Uno altro dei compiti che svolge è di rimuovere le cellule ed i tessuti danneggiati o morti ed i globuli rossi invecchiati, identificare ed eliminare le cellule anomale, come quelle tumorali (neoplastiche).

Nel suo insieme, il Sistema Immunitario rappresenta una complessa rete integrata, costituita da tre componenti essenziali che contribuiscono all’immunità:

1) gli organi

2) le cellule

3) i mediatori chimici

1) Gli organi sono localizzati in diverse parti del corpo e hanno una duplice funzione. Costituiscono la sede in cui i leucociti (globuli bianchi) si sviluppano e maturano, come, ad esempio, nel midollo osseo. La seconda funzione è rappresentata dalla sede in cui i linfociti (altra tipologia di globuli bianchi) possono incontrare ed interagire con l’agente aggressore per esempio nelle tonsille.

2) Le cellule del sistema immunitario presenti nel sangue sono dette globuli bianchi o leucociti, ce ne sono di diverse sottopopolazioni (eosinofili, basofili/mastociti, neutrofili, monociti/macrofagi, linfociti/plasmacellule e cellule dendritiche), immaginiamole come diverse sezioni di un esercito. I primi battaglioni che agiscono sempre in modo aspecifico, poi le azioni di questo esercito divengono sempre più specializzate in base al tipo di aggressione che si trovano a fronteggiare.

3) Le sostanze chimiche che coordinano ed eseguono le risposte immunitarie, tramite queste molecole, le cellule del sistema immunitario sono in grado di interagire, tale interazione è permessa da specifici recettori e dalla secrezione di sostanze, genericamente note come citochine, che fungono da segnali regolatori.
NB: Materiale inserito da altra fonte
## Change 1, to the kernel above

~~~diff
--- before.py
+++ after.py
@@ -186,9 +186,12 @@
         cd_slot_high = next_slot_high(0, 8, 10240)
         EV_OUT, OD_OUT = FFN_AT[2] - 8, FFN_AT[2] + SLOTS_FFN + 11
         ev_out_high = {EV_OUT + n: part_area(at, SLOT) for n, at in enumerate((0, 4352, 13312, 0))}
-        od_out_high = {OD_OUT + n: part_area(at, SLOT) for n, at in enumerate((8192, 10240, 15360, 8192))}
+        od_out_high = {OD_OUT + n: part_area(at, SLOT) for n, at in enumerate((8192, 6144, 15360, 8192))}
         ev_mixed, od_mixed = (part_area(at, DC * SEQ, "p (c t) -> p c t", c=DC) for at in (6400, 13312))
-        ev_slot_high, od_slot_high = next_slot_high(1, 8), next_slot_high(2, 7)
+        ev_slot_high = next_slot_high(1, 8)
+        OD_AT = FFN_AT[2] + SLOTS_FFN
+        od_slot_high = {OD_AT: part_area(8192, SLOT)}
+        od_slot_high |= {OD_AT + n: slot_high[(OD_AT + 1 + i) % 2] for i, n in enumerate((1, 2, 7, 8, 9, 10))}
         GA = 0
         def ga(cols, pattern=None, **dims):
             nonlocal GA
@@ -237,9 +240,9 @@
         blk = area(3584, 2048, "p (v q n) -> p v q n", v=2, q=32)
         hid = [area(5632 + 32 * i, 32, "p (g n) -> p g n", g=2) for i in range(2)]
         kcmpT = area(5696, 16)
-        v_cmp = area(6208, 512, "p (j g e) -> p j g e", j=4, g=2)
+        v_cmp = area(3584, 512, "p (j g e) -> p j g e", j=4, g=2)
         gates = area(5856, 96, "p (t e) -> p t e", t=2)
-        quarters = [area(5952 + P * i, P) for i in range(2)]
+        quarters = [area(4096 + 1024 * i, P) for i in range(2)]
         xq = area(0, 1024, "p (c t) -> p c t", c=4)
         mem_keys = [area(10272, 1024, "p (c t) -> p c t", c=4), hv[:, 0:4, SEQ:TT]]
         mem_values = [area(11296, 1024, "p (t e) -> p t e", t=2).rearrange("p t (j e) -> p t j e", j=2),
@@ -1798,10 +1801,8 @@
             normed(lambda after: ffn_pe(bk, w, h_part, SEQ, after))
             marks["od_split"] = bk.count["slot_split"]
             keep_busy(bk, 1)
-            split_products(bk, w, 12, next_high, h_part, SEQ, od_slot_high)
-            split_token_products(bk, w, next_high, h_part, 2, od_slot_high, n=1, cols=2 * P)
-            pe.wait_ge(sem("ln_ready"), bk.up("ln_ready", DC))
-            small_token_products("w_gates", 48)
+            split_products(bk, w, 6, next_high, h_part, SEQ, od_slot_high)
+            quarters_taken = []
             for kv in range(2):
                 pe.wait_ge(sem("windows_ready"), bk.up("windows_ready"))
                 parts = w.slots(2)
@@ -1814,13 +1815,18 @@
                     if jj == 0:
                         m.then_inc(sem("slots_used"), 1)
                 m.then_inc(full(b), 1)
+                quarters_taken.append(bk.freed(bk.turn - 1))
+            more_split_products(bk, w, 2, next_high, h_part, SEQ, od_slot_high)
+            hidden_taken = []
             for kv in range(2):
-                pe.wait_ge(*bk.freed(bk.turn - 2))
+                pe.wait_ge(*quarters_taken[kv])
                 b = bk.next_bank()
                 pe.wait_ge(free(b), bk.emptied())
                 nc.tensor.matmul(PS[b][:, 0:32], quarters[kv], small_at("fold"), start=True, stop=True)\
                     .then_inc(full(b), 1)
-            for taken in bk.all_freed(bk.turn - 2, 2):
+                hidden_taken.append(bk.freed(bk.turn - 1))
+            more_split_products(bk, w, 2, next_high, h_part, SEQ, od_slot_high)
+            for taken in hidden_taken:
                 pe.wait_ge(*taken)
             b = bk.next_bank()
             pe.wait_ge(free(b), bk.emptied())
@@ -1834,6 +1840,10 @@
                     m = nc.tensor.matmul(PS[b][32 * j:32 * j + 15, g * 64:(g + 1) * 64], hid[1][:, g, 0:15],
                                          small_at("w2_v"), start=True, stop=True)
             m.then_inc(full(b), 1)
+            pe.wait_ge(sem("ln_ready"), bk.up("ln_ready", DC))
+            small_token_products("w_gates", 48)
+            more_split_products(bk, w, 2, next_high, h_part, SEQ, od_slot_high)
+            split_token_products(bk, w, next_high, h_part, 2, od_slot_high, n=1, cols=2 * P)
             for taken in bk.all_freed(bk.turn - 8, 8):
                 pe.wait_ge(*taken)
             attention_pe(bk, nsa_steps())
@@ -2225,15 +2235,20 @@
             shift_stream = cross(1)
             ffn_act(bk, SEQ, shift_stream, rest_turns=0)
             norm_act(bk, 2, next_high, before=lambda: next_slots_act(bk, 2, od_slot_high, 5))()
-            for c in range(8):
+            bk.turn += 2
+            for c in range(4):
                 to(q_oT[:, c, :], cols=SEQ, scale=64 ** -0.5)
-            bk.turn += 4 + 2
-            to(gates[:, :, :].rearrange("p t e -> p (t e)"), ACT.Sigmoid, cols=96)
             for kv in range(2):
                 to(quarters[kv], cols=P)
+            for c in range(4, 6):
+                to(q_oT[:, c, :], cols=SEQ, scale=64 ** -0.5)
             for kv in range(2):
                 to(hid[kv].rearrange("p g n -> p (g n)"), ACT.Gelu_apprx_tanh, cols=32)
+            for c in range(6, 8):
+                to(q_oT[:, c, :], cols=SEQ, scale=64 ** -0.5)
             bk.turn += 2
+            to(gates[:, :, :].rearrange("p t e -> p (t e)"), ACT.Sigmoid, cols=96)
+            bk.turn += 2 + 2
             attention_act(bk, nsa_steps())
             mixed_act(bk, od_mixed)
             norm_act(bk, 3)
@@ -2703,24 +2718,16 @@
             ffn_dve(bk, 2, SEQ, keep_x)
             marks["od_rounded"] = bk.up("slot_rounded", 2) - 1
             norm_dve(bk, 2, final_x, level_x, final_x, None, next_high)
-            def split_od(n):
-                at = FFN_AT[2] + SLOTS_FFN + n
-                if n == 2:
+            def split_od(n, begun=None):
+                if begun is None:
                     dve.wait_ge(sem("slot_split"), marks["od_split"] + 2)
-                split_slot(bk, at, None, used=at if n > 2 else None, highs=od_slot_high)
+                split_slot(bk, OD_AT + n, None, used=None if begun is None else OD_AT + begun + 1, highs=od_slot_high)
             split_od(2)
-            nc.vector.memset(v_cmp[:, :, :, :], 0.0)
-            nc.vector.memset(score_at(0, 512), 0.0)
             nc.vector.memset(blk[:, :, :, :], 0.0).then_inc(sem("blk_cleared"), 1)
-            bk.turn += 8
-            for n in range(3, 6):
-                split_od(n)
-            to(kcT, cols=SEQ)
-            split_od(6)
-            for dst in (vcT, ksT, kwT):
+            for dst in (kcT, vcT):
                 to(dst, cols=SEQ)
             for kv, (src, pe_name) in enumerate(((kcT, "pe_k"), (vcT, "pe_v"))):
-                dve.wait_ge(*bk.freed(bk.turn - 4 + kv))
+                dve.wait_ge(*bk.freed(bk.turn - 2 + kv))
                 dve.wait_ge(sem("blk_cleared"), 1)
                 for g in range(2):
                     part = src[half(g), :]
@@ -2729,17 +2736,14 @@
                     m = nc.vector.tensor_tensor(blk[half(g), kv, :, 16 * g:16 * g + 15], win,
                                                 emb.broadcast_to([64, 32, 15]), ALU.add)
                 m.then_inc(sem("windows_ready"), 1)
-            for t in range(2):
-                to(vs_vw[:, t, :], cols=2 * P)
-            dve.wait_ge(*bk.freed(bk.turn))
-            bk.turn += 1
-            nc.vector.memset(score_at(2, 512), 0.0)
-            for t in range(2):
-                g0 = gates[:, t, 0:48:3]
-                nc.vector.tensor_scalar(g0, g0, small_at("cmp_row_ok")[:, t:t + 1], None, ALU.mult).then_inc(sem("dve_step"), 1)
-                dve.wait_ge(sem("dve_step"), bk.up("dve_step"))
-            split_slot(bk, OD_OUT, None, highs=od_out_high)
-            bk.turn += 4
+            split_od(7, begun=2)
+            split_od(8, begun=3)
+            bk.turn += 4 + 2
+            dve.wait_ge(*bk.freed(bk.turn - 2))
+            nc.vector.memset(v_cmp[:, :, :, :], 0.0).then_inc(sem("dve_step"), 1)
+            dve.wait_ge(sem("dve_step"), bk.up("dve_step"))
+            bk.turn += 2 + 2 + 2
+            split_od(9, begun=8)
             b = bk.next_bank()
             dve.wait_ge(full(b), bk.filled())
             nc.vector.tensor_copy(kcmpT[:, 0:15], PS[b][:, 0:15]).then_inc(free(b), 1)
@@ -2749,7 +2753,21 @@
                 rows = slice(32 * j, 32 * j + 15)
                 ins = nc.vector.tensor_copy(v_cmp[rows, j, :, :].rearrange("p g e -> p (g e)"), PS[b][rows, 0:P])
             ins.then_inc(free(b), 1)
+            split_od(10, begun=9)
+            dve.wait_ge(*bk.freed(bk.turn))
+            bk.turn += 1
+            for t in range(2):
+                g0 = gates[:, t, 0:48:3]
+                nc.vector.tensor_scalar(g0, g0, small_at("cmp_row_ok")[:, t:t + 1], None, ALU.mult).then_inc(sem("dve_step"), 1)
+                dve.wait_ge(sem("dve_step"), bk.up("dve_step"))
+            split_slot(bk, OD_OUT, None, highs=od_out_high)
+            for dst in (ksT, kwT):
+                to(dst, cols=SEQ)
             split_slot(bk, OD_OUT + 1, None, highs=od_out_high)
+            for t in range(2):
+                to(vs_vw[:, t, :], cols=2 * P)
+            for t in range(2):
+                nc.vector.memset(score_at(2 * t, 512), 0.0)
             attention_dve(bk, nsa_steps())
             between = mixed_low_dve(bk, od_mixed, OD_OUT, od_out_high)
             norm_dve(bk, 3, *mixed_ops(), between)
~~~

Il funzionamento del sistema da defcon 1 a defcon 3

L’importantissima attività protettiva del sistema immunitario viene esercitata attraverso una triplice linea difensiva che garantisce l’immunità, ovvero la capacità di difendersi dalle aggressioni di virus, batteri ed altre entità patogene, per contrastare danni o malattie.

  1. Barriere Meccaniche e Chimiche
  2. Immunità Innata o Aspecifica
  3. Immunità Acquisita o Specifica

Il primo meccanismo di difesa dell’organismo è rappresentato dalle BARRIERE MECCANICO-CHIMICHE, come cute, sudore, microrganismi intestinali, microrganismi commensali. Questi hanno lo scopo di impedire la penetrazione degli agenti patogeni nell’organismo.
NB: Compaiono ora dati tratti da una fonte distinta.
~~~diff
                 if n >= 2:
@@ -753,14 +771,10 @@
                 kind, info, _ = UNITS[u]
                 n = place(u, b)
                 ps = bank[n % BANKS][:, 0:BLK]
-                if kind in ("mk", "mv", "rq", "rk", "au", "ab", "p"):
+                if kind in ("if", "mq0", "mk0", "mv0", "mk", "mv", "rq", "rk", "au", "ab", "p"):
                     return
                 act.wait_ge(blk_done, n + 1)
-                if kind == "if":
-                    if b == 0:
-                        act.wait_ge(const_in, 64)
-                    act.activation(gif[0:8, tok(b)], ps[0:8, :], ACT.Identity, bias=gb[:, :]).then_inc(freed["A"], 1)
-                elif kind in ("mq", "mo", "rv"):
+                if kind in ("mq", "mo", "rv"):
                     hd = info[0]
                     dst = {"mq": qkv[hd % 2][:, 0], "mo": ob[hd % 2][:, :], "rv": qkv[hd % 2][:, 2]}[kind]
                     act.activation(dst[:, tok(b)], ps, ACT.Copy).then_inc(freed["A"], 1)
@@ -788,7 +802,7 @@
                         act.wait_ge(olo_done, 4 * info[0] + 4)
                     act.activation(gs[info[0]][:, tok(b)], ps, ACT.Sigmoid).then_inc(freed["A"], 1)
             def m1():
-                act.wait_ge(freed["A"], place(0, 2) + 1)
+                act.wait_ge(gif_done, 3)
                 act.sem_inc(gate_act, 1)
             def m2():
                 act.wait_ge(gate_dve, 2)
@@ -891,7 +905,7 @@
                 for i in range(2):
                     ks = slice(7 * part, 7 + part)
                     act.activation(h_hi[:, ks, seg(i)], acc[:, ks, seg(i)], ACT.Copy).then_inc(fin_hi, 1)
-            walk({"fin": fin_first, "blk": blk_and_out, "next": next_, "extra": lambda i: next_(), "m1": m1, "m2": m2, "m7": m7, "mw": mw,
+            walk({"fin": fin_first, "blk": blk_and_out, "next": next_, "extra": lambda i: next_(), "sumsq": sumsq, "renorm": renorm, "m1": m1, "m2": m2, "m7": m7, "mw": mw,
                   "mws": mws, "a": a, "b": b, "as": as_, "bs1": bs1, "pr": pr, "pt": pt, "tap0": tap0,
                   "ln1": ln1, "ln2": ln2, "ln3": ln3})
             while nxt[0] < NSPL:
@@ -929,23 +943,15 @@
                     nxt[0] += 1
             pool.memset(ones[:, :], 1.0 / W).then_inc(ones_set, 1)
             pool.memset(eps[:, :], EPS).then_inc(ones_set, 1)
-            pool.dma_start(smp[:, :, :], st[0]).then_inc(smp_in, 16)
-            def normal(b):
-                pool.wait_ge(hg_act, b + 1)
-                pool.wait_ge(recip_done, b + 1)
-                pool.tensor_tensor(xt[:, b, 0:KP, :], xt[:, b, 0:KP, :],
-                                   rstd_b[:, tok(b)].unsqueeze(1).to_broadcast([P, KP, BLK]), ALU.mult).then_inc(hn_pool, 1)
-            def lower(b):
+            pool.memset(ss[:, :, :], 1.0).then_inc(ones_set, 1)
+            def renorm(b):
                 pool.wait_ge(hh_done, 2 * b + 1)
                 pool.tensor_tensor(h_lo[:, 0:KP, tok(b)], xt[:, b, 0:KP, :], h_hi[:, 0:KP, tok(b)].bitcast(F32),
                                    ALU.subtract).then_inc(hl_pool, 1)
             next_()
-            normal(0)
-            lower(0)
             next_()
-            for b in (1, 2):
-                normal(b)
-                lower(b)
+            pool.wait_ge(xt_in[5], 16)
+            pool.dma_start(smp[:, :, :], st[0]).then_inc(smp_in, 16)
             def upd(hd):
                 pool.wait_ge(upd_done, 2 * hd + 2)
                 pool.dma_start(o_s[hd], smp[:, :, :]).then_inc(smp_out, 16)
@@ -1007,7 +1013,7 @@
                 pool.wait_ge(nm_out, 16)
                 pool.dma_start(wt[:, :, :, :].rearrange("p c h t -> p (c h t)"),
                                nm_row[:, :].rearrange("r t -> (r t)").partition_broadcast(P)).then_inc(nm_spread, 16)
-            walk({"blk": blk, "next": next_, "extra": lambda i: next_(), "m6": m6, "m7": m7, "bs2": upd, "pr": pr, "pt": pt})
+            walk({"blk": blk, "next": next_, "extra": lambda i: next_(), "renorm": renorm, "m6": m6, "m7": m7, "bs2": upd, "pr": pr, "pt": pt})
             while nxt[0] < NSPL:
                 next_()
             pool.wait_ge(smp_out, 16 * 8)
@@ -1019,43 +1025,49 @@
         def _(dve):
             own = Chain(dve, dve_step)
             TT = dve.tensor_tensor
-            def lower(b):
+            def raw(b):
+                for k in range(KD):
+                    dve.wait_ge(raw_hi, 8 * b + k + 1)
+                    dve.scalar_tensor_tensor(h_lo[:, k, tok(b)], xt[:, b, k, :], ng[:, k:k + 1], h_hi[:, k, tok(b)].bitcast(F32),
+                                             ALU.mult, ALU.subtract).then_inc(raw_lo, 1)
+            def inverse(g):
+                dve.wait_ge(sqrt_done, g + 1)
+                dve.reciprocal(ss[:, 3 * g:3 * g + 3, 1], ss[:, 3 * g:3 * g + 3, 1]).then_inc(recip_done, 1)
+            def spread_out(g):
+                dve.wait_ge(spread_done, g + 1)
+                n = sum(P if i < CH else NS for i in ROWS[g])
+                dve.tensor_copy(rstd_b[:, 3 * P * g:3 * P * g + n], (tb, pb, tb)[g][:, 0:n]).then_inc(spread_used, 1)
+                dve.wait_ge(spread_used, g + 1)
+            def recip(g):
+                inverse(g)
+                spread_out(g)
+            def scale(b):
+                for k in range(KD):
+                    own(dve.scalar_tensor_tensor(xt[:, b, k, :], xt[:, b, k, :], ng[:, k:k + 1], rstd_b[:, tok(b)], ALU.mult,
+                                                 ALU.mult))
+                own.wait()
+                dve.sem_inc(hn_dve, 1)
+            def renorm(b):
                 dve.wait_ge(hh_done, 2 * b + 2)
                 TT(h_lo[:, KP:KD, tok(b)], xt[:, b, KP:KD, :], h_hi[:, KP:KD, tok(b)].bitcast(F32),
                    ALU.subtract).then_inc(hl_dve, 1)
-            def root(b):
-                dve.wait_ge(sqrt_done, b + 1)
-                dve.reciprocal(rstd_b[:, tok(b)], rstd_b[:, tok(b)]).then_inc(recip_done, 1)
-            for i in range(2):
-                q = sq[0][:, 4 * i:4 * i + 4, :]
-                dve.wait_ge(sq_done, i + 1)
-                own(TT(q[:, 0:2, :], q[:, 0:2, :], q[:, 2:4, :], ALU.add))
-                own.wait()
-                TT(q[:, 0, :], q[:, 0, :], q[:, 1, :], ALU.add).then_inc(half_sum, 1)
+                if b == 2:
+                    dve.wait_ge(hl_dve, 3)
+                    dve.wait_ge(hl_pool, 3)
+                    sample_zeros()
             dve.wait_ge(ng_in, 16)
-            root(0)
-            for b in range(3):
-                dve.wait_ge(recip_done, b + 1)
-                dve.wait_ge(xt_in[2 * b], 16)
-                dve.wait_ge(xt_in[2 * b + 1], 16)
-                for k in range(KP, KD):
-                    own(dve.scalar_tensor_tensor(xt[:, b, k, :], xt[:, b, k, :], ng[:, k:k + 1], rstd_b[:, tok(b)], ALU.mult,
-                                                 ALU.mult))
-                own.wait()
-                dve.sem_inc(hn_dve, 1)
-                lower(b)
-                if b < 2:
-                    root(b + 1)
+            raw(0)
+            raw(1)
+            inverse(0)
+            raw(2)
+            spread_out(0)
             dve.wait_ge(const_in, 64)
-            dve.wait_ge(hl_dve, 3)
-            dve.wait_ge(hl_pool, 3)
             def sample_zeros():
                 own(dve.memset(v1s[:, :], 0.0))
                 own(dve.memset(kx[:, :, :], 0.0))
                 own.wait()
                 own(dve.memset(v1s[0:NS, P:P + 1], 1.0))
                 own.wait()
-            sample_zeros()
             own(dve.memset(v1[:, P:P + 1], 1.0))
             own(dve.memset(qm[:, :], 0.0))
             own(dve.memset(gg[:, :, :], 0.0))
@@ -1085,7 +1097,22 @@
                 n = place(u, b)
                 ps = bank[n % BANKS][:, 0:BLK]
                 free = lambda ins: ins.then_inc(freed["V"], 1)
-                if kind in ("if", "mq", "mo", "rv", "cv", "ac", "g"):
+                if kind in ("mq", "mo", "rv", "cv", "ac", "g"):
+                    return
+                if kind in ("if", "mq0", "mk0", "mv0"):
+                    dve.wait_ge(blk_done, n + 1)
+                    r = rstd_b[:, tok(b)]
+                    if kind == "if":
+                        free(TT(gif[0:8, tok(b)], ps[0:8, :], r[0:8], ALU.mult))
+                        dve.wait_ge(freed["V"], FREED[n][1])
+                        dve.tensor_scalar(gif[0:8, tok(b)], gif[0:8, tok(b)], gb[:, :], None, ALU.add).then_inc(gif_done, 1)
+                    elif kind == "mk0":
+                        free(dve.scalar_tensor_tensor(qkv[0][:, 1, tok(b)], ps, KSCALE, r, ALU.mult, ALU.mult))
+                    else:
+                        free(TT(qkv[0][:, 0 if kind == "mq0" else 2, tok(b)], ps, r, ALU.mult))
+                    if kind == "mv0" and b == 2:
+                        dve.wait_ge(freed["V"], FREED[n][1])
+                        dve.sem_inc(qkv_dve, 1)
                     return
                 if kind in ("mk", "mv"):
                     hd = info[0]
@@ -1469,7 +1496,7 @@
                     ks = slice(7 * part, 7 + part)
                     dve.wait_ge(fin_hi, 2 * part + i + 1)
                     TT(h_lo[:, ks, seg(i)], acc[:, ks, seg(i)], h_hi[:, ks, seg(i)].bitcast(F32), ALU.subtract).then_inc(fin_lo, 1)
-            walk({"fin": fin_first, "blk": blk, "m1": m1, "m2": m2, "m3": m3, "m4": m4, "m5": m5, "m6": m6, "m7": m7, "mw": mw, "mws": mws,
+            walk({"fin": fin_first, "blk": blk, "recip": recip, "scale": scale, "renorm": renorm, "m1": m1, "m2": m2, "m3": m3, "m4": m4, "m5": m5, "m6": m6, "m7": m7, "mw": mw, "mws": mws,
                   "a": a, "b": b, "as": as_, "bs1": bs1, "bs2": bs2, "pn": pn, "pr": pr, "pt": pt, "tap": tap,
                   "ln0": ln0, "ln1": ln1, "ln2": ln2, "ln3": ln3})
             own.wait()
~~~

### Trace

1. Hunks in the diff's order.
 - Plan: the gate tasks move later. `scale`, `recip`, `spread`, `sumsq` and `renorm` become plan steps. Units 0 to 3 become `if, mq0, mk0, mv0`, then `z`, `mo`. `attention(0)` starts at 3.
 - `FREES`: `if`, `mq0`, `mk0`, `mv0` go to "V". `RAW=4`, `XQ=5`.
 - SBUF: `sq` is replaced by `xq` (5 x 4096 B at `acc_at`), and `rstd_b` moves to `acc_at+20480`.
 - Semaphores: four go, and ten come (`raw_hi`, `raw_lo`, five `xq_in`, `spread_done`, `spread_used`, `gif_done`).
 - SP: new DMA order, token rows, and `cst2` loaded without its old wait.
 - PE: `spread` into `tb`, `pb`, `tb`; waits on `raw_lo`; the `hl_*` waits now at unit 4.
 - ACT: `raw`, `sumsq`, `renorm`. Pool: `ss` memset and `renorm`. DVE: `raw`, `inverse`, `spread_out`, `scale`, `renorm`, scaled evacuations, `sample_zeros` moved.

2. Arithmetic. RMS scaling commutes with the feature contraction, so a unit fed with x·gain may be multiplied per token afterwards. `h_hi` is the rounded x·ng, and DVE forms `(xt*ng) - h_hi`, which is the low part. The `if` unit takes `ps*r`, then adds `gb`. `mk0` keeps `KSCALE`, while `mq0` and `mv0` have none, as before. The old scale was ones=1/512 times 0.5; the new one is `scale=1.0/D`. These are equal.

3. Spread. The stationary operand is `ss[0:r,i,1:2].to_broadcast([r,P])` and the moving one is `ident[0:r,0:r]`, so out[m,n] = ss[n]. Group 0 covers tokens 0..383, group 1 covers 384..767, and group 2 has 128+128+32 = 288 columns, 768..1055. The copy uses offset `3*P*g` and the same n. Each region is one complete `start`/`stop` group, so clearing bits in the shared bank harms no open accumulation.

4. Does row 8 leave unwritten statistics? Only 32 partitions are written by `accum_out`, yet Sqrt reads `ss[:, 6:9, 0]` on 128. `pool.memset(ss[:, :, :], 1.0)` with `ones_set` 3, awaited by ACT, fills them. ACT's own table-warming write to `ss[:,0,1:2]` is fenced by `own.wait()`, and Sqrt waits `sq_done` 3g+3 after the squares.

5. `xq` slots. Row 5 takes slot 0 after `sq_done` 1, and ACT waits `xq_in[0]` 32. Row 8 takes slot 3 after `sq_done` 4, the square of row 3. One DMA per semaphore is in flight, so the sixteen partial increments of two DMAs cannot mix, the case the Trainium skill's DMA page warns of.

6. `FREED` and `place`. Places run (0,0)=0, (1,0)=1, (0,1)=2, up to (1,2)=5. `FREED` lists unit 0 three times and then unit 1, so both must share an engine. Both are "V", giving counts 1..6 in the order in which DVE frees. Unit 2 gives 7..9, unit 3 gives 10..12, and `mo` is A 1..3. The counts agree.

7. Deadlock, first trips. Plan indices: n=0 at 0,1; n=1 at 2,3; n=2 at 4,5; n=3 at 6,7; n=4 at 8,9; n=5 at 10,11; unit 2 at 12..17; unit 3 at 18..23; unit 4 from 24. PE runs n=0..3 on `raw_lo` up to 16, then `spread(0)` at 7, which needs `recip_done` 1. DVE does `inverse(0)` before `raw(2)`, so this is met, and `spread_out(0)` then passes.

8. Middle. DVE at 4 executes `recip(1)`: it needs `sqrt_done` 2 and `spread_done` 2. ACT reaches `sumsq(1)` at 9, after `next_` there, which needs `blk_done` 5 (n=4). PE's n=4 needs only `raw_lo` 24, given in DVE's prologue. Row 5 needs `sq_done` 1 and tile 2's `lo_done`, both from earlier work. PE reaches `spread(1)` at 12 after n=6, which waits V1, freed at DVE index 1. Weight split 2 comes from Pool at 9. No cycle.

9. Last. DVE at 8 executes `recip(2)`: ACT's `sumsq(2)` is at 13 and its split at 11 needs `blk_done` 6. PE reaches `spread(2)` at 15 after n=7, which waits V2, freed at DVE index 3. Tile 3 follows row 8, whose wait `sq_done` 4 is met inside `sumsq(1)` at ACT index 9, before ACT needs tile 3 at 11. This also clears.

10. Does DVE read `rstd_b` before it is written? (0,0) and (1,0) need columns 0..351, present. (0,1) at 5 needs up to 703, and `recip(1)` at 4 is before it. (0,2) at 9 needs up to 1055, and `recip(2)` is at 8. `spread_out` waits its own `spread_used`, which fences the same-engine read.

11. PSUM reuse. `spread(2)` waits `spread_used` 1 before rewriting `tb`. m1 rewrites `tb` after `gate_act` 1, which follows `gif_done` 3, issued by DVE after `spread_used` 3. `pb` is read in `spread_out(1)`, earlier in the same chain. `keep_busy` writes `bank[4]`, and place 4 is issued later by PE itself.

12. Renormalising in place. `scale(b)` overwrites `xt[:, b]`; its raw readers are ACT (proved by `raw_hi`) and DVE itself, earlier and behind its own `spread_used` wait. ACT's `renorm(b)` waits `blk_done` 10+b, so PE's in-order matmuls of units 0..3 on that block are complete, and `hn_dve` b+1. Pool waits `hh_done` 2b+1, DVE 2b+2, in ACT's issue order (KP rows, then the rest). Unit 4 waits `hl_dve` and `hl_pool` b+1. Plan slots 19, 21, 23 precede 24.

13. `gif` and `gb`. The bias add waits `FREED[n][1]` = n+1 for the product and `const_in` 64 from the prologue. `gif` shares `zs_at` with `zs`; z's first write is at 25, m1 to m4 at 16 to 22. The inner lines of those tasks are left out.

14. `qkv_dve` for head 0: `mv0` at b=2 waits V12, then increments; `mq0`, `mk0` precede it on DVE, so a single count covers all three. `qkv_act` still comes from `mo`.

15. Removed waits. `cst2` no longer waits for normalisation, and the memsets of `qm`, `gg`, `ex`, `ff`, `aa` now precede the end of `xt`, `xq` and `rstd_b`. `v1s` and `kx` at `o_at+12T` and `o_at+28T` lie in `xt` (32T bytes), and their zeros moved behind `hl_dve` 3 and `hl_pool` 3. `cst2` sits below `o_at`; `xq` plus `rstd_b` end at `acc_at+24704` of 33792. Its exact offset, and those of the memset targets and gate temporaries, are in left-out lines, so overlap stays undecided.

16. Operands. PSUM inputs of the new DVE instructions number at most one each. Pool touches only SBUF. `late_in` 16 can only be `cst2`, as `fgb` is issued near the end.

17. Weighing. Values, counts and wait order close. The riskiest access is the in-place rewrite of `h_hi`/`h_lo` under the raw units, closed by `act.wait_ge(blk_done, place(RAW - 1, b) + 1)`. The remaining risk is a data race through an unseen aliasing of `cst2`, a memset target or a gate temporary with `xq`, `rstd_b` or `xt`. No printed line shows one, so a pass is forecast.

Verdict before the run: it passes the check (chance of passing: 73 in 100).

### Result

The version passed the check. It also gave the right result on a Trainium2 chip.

RISPOSTA INNATA (ASPECIFICA) meccanismo di difesa generale, presente sin dalla nascita, che agisce rapidamente ed indiscriminatamente, contro qualsiasi agente esterno. Le cellule che intervengono in questa fase, sono corpi di primo intervento e sono (Macrofagi, Granulociti, Eosinofili, Linfociti Natural Killers).

RISPOSTA ACQUISITA (SPECIFICA): si sviluppa lentamente dopo il primo incontro con uno specifico agente patogeno (nell’arco di alcuni giorni). E’ la risposta anticorpale che si attiva, per esempio, con le vaccinazioni ma che conserva una memoria per permettere all’organismo di agire più rapidamente in seguito ad ulteriori esposizioni future. E’ indotta dall’esposizione ad agenti infettivi o molecole estranee. In questa fase intervengono altre cellule, come i corpi speciali di un esercito specializzato, sono i linfociti B che creano i famosi anticorpi e un’altra classe di linfociti, denominati Linfociti T responsabili della immunità cellula mediata.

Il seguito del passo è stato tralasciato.